The importance of Green Amendment protections for environmental rights and natural resources at both the state and federal level—the ultimate goal of the Green Amendments for the Generations movement—was starkly demonstrated this past year. In a series of cases in its last session, the U.S. Supreme Court made clear that our inalienable, fundamental rights are best protected from governmental infringement—including judicial undermining—when constitutional language recognizing those rights is explicit.
In Dobbs v. Jackson Women’s Health Organization, because the U.S. Constitution “makes no express reference to the right to obtain an abortion,” the Court felt free to overturn 49 years of constitutional recognition and protection. A majority of the justices joined forces to apply a historical analysis and conclude that the right to an abortion is not an essential component of ordered liberty, and thus not protected by the 14th Amendment’s Due Process Clause. By strictly looking to the past—at a time when women were seen as property and medical procedures were rudimentary—the Court eviscerated a right to reproductive health care relied on by Americans, all of whom may be impacted regardless of gender identity. The lack of explicit constitutional language recognizing abortion rights and the right to bodily autonomy left the path clear for this radical judicial activism.
In keeping with the focus on explicit constitutional recognition of rights, the Court relied upon its interpretation of the plain language of the Second Amendment to strike down New York state’s restrictions on carrying concealed firearms in New York State Rifle & Pistol Association, Inc. v. Bruen. In doing so, the Court held that the “plain text” of the amendment protected the carrying of handguns publicly for self-defense. The Court then required the state to prove, through historical analysis, that its regulation of this protected activity was consistent with traditional firearm regulation at the time the Second Amendment was adopted. As demonstrated in this case, the explicit inclusion of gun rights for constitutional protection shifts the burden from a public seeking to protect the entitlement to the government entity seeking to infringe upon it. In short, when a right is clearly spelled out in constitutional language, the government is put on the defensive and must justify any action that infringes upon it.
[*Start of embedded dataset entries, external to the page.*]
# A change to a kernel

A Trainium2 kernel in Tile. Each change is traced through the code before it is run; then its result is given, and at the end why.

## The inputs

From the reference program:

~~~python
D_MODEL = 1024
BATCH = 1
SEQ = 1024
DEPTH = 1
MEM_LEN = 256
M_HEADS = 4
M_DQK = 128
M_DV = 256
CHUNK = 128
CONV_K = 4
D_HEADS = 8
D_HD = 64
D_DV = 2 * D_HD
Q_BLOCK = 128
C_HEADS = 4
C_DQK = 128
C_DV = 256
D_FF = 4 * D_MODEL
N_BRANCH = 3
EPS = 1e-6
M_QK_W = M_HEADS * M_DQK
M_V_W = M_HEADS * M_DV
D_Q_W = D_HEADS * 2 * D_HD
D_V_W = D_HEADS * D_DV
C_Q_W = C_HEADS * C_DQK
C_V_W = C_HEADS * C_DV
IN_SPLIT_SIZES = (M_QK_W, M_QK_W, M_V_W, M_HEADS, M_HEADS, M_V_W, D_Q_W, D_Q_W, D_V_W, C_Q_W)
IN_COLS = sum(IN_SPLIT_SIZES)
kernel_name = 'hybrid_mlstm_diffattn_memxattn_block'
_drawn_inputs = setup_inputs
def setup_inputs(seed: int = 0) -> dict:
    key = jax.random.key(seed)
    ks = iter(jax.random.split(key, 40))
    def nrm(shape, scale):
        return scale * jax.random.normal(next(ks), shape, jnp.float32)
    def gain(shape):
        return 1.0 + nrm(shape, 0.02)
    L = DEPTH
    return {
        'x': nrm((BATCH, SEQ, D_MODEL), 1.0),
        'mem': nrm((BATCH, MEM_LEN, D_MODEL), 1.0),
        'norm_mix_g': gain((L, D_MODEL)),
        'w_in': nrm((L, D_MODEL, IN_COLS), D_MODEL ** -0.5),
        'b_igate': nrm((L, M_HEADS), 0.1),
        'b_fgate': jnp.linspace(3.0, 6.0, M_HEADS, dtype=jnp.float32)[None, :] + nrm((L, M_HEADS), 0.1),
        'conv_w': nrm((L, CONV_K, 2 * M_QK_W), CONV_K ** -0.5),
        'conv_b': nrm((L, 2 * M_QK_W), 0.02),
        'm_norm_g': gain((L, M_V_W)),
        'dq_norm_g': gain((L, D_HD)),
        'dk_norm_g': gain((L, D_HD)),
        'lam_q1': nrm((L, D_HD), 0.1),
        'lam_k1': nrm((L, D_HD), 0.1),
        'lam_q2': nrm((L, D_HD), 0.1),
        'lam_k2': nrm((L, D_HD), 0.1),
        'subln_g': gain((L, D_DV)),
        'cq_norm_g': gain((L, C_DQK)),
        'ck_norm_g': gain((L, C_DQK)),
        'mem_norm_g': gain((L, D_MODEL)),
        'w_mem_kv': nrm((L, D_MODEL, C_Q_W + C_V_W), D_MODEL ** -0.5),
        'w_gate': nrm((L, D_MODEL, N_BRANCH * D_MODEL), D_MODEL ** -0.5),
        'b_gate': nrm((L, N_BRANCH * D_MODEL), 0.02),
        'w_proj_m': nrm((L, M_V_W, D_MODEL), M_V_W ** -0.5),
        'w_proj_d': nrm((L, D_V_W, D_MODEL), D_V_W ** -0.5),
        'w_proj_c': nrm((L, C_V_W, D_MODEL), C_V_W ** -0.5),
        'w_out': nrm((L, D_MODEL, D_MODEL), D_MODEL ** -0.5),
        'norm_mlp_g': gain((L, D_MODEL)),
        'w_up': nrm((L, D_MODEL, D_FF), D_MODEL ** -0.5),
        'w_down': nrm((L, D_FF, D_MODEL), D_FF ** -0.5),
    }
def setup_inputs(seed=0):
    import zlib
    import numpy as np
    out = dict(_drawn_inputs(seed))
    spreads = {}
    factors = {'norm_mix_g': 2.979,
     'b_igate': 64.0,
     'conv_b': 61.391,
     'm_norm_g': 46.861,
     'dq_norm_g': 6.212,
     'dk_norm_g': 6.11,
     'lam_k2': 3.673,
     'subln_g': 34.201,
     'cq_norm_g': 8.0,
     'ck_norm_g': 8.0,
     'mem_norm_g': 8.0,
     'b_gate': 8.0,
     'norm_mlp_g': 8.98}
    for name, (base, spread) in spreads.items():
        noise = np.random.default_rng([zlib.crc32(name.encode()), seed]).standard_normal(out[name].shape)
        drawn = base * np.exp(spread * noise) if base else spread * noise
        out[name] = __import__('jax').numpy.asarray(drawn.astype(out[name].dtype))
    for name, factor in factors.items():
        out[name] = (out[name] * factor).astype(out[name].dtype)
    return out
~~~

The third dramatic case of the session solidified the value of constitutional rights recognition in the environmental context. In West Virginia v. Environmental Protection Agency, the Court invalidated an EPA regulation designed to aggressively combat climate change by shifting electricity generation nationwide from coal to natural gas and to renewable energy sources. In large part because of the claimed economic disruption this rule would cause to the power-generating sector, the Court concluded that EPA needed clear instruction from Congress that this sort of disruption was intended in the agency’s efforts to address air pollution under the Clean Air Act. Absent explicit constitutional entitlement, the rights of the people and future generations to healthy environments free from health-harming air pollution and climate disruption were ignored and diminished by the economic concerns of a single industry. Absent explicit legislative or constitutional instruction, the court felt free to reject 40 years of precedent requiring deference to the expertise and authority of a regulatory agency entrusted by Congress with protecting air quality, and instead supplanted the agency’s regulatory authority, oversight, and scientific expertise with the Court’s own policy determination of what was a rational outcome.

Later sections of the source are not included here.